§ **What is needed**
Only one stretch of the data below is needed. Output the lines from the one with "after the reads." up to and including the one with "80 and 112.", exactly as they stand.
■ ■ ■ ■ ■ ■ ■
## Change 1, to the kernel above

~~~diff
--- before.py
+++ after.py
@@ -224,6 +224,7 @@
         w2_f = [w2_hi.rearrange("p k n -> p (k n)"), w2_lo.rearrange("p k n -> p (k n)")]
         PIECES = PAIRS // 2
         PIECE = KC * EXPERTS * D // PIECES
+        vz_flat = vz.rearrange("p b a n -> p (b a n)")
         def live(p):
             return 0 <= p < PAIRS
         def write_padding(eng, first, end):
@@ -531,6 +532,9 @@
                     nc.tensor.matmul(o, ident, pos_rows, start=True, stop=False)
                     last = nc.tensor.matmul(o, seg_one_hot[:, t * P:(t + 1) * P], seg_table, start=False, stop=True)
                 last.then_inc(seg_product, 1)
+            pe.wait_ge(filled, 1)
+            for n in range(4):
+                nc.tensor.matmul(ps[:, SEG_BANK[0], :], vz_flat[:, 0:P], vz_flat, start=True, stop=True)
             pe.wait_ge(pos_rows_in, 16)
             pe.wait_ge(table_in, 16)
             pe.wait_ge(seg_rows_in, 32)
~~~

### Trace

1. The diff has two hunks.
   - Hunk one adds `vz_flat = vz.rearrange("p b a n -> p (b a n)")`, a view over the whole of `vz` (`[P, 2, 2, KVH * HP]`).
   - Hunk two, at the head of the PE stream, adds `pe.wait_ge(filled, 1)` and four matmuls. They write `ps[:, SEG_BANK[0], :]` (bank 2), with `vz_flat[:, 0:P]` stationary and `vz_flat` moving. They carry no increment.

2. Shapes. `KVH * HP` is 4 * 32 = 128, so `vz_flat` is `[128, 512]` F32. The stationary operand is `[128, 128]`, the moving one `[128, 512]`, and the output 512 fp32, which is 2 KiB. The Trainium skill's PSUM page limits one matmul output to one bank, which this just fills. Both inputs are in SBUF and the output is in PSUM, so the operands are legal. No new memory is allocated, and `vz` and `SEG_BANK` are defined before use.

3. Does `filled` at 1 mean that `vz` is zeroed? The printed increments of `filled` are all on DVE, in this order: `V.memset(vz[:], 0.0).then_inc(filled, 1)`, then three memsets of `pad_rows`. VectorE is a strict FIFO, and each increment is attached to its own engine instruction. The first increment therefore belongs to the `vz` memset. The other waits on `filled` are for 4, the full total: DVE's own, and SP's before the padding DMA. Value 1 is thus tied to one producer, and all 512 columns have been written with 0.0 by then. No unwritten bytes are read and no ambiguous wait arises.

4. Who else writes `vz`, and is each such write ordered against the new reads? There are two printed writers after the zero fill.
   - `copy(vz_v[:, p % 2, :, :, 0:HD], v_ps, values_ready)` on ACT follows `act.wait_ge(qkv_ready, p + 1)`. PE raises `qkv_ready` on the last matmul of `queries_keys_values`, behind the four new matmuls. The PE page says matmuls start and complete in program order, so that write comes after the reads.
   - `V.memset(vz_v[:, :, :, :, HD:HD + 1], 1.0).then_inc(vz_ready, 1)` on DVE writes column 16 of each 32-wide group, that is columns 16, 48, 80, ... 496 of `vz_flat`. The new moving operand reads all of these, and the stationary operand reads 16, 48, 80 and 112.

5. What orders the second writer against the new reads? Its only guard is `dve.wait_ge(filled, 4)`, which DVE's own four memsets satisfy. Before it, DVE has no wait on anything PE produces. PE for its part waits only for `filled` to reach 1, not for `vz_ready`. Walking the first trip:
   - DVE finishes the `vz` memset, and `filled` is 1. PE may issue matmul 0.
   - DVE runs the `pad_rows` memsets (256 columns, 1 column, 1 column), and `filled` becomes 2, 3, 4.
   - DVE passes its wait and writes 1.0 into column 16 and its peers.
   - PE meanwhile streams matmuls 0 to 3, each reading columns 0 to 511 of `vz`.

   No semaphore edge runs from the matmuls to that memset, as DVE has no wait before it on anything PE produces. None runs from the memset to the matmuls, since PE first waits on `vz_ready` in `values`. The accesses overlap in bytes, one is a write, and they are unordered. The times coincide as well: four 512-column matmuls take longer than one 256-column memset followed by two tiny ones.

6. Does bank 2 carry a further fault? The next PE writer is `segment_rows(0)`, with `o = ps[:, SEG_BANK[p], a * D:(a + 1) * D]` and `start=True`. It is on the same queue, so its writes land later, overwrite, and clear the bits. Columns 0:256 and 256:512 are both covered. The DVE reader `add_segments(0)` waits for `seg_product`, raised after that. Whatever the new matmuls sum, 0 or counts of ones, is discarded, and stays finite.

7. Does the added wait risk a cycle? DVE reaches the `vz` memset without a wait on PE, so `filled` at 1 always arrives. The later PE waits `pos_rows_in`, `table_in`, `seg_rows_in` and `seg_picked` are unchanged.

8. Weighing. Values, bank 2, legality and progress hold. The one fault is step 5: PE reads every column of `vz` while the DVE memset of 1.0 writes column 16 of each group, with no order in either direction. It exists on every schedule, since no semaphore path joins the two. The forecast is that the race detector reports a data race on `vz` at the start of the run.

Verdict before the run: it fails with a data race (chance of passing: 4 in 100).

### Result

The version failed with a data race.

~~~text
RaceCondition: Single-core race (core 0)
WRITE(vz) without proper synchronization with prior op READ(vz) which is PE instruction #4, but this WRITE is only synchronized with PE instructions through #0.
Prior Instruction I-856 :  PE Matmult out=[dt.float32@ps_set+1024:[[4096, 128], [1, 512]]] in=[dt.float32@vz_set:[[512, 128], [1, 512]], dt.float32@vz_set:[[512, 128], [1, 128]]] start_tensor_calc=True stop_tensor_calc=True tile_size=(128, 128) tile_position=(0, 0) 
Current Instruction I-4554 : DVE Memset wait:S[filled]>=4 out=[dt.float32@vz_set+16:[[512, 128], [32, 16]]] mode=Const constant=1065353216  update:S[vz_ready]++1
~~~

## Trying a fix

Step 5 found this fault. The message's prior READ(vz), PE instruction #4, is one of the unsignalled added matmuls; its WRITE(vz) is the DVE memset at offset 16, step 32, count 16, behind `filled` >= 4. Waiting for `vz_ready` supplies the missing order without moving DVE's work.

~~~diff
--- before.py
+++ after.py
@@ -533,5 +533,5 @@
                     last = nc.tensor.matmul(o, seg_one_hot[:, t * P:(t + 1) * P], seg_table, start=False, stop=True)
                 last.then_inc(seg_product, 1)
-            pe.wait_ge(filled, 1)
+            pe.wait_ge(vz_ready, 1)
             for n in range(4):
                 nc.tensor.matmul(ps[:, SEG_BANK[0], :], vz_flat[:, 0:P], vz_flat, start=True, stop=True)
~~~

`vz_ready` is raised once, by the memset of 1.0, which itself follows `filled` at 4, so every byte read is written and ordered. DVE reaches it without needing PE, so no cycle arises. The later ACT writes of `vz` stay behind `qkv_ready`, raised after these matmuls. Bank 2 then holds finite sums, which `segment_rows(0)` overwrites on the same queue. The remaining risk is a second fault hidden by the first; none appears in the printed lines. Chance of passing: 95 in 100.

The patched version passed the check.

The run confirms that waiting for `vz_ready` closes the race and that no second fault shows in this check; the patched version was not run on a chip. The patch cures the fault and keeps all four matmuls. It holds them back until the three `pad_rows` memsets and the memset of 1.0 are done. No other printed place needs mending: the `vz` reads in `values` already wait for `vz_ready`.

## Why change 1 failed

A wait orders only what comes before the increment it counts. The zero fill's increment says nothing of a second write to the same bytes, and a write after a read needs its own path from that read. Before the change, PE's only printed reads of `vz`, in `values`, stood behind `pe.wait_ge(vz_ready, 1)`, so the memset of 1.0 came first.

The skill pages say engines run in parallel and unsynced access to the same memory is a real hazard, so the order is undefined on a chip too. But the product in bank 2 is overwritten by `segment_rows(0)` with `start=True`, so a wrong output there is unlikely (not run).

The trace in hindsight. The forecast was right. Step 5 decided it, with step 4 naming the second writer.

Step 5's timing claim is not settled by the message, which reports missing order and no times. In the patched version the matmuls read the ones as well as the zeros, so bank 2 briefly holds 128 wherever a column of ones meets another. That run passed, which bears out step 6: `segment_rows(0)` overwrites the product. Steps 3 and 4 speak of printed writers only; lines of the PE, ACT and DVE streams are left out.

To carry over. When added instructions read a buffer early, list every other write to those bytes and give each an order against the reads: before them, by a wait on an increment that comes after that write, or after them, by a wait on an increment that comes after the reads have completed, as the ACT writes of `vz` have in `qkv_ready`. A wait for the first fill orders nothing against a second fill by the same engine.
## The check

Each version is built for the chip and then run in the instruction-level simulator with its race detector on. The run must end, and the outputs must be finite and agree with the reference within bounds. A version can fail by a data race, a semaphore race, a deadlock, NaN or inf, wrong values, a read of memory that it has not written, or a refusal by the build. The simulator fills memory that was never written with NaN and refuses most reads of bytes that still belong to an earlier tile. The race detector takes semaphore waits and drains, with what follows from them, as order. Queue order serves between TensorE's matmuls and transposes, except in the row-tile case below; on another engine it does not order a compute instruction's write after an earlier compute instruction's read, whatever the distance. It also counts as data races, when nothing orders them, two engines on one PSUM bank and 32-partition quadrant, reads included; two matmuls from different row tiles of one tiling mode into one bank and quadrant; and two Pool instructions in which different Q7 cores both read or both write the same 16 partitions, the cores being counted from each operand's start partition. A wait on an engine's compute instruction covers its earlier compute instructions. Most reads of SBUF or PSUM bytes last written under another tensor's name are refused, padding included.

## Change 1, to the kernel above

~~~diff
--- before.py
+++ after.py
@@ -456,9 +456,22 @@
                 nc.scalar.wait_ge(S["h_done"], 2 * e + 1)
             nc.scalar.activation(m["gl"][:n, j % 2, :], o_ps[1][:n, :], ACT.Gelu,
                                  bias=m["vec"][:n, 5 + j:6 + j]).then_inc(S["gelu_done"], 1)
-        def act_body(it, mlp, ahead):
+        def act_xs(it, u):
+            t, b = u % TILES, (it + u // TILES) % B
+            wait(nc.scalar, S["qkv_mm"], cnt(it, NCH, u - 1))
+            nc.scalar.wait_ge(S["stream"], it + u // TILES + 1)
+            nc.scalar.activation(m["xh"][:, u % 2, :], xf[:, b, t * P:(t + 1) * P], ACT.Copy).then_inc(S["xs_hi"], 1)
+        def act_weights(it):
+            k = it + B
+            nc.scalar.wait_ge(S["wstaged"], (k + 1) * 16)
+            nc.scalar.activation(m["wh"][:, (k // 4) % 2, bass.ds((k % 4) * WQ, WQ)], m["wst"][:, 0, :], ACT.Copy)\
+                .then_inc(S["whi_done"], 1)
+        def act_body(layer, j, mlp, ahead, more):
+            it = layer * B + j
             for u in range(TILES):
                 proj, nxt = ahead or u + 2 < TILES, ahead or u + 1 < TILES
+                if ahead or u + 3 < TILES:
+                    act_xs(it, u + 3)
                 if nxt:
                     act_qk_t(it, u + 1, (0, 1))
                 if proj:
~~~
■ ■ ■ ■ ■ ■ ■
§ **Response below**
   - `copy(vz_v[:, p % 2, :, :, 0:HD], v_ps, values_ready)` on ACT follows `act.wait_ge(qkv_ready, p + 1)`. PE raises `qkv_ready` on the last matmul of `queries_keys_values`, behind the four new matmuls. The PE page says matmuls start and complete in program order, so that write comes after the reads.
   - `V.memset(vz_v[:, :, :, :, HD:HD + 1], 1.0).then_inc(vz_ready, 1)` on DVE writes column 16 of each 32-wide group, that is columns 16, 48, 80, ... 496 of `vz_flat`. The new moving operand reads all of these, and the stationary operand reads 16, 48, 80 and 112.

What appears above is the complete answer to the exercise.